People came from everywhere to burn down my city. They left, fully intact. They gave up nothing, helped no one. Amid the rubble, those that survived put up displays praising those who burned them down. They put up signs pleading for mercy. We are Black. We are women. We are immigrants. We live here. Don’t kill us.

I have decided to drop this discussion from the short-form social media platforms and move it to here in long-form. My writing here is based on notes I have kept for many years. I have decided that the place to start this is not with a presentation of each of my opinions. I will begin with a description of who I am and what in my life has made me this way; what in has changed me and created my sense of how I think life works? Although my sense-of-life has developed throughout my whole life, each aspect also seems to be rooted in a specific time or event. I have tentatively broken them down into this sequence:

  1. Death – 1954
  2. The God Monster – 1957
  3. War and Patriotism – 1959
  4. Wir haben spaß in der schule! – 1961
  5. Sputnik and anti-communism – 1963
  6. Vietnam and the Bomb- 1968
  7. Systems and Complexity – 1978
  8. Marx and Mao – 1979
  9. The Philosophies of India – 1989
  10. The Films of Michael Haneke – 2002
  11. China – 2009
  12. Facts and Truth – 2019

After that I will go forward with my views of current things, always relating them back to these life lessons.

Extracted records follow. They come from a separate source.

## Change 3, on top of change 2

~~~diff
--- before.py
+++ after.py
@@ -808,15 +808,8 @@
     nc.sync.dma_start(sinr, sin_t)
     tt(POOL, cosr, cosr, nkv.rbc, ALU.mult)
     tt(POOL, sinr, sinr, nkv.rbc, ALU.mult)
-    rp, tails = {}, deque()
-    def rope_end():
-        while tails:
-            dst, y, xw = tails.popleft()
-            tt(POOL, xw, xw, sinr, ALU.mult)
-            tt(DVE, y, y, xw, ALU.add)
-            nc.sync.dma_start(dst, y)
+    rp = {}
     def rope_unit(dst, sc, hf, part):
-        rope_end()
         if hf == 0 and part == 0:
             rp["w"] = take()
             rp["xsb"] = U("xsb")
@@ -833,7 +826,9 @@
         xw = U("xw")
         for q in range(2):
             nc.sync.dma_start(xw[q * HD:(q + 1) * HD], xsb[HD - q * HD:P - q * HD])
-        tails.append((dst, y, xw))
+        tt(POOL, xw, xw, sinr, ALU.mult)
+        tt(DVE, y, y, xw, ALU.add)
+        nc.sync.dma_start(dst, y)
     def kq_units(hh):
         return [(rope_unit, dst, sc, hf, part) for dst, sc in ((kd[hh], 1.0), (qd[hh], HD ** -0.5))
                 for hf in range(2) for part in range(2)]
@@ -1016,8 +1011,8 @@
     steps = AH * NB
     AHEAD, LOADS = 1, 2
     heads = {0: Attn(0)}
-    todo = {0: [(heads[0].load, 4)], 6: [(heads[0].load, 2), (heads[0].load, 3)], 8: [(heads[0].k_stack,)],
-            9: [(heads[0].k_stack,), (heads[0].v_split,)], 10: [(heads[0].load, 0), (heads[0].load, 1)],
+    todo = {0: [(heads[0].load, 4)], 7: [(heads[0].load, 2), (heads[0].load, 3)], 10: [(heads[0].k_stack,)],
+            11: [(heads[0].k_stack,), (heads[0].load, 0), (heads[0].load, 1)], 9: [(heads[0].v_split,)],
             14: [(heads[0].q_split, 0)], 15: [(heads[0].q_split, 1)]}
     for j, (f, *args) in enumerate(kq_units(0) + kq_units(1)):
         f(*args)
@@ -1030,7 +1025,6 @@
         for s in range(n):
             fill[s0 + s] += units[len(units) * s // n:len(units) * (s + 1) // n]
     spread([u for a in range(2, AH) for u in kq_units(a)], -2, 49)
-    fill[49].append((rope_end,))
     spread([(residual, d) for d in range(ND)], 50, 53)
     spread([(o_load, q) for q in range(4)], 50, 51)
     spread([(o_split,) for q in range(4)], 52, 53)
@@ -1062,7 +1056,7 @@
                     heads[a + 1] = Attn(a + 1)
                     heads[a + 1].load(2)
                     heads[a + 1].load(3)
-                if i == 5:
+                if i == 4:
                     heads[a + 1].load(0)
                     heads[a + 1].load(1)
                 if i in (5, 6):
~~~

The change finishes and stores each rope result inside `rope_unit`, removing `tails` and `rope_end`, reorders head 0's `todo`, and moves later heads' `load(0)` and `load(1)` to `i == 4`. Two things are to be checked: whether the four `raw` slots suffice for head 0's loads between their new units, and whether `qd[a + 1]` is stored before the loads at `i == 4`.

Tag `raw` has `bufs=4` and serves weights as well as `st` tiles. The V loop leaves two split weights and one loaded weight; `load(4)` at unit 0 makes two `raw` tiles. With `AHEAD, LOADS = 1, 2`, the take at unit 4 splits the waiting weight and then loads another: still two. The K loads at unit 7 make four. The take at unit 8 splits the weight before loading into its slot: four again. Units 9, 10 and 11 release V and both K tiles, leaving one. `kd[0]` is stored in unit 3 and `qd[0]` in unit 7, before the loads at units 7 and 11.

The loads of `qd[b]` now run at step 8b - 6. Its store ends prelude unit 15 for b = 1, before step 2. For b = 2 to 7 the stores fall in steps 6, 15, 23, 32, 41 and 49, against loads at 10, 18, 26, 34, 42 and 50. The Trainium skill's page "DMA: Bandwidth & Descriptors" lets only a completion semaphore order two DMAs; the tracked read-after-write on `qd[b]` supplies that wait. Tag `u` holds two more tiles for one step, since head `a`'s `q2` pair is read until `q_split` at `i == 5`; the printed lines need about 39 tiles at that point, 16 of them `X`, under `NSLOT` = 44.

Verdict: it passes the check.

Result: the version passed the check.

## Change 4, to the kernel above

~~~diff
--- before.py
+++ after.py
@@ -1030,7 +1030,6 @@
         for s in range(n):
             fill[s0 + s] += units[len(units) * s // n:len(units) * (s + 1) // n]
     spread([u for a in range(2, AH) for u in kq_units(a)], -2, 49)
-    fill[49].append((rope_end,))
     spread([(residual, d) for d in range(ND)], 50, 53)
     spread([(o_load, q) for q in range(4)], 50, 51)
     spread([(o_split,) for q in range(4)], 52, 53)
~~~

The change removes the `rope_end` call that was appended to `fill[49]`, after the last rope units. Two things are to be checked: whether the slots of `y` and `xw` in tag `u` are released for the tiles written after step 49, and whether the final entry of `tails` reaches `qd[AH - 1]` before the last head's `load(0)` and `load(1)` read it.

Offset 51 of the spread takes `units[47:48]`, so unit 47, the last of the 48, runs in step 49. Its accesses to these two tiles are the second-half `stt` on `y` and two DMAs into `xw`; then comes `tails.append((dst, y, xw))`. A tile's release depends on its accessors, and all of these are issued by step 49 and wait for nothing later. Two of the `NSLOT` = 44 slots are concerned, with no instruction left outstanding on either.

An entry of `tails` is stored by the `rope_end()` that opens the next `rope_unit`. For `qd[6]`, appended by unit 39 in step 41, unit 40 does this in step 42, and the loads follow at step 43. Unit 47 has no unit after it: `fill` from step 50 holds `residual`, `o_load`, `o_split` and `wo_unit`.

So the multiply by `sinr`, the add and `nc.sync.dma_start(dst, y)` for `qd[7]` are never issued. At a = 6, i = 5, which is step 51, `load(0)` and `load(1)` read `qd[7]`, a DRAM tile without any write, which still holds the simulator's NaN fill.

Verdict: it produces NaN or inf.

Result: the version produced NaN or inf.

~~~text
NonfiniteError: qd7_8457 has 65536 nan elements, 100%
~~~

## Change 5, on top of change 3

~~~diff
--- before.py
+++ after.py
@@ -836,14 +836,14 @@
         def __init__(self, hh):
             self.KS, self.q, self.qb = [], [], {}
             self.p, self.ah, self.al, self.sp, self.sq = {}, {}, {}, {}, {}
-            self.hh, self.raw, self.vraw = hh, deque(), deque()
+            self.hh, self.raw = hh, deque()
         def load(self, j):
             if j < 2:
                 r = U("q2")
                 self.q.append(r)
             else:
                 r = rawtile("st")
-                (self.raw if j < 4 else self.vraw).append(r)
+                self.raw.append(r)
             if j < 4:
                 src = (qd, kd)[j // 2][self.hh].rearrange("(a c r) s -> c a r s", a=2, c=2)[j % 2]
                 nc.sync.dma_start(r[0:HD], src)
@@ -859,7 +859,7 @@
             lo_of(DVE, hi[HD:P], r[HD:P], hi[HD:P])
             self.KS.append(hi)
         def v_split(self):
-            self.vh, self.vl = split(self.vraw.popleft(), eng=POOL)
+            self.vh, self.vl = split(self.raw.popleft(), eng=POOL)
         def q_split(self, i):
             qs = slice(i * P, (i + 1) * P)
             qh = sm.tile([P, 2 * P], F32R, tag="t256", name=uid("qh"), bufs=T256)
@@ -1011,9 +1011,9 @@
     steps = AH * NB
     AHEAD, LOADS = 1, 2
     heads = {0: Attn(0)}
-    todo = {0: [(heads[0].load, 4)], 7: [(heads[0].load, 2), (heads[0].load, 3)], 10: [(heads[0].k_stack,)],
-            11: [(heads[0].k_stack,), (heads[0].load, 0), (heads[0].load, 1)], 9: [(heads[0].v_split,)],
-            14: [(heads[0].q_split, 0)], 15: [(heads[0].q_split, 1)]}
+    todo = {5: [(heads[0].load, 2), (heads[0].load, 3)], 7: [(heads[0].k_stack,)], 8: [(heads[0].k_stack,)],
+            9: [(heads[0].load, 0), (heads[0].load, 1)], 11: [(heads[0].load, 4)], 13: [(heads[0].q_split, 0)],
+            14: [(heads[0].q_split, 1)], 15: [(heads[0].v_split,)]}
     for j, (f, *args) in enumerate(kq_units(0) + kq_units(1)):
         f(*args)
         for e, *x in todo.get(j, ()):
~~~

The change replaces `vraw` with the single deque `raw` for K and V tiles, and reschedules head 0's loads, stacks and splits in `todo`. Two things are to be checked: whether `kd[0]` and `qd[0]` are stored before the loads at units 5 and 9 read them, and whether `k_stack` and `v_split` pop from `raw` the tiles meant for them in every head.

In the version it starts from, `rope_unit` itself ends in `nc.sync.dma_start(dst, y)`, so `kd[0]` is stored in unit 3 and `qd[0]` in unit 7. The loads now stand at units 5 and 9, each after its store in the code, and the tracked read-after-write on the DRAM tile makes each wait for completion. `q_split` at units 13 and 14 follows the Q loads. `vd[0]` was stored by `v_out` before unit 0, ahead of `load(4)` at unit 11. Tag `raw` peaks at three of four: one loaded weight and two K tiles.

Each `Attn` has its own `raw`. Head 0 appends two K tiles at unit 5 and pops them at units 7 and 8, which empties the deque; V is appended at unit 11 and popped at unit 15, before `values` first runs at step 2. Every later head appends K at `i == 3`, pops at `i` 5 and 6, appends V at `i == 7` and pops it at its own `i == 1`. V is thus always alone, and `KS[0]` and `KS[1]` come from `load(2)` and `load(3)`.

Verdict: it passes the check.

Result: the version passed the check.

So, why do I do this? For one, I am 66 years old, a perfectly legitimate memoir age. But, more than that, I want to point to a different path for collective progress. Left-wing moralism has failed. It is reactive, atomized, ineffective, ignorant, ahistorical, unorganized, dogmatic, judgmental and without community connections. It plans nothing. It learns nothing from experience. It routinely makes enemies out of friends, casting its greatest scorn on its closest potential allies. It changes nothing.  It is time for pragmatic progressivism.

Pragmatic progressivism seeks truth from facts and data rather than social relationships. It is morally humble, practices simple human-heartedness, and forgiveness. It seeks common ground. It rejects moral judgement. Its actions include organizational development, experimentation with methods, making long term plans, measuring progress, and revising methods based on organizational experience. It builds extensive connections with all potential allies.

A better world is in birth, so the song goes, but it cannot be picked, ready-to-wear, off the shelf in an election. We cannot demand a better world from Power, nor can we bully it into being chanting “Shame! Shame! Shame!” We must create it ourselves, working with many others, gradually, in stages, step by step, through trial and error, over a long, long time.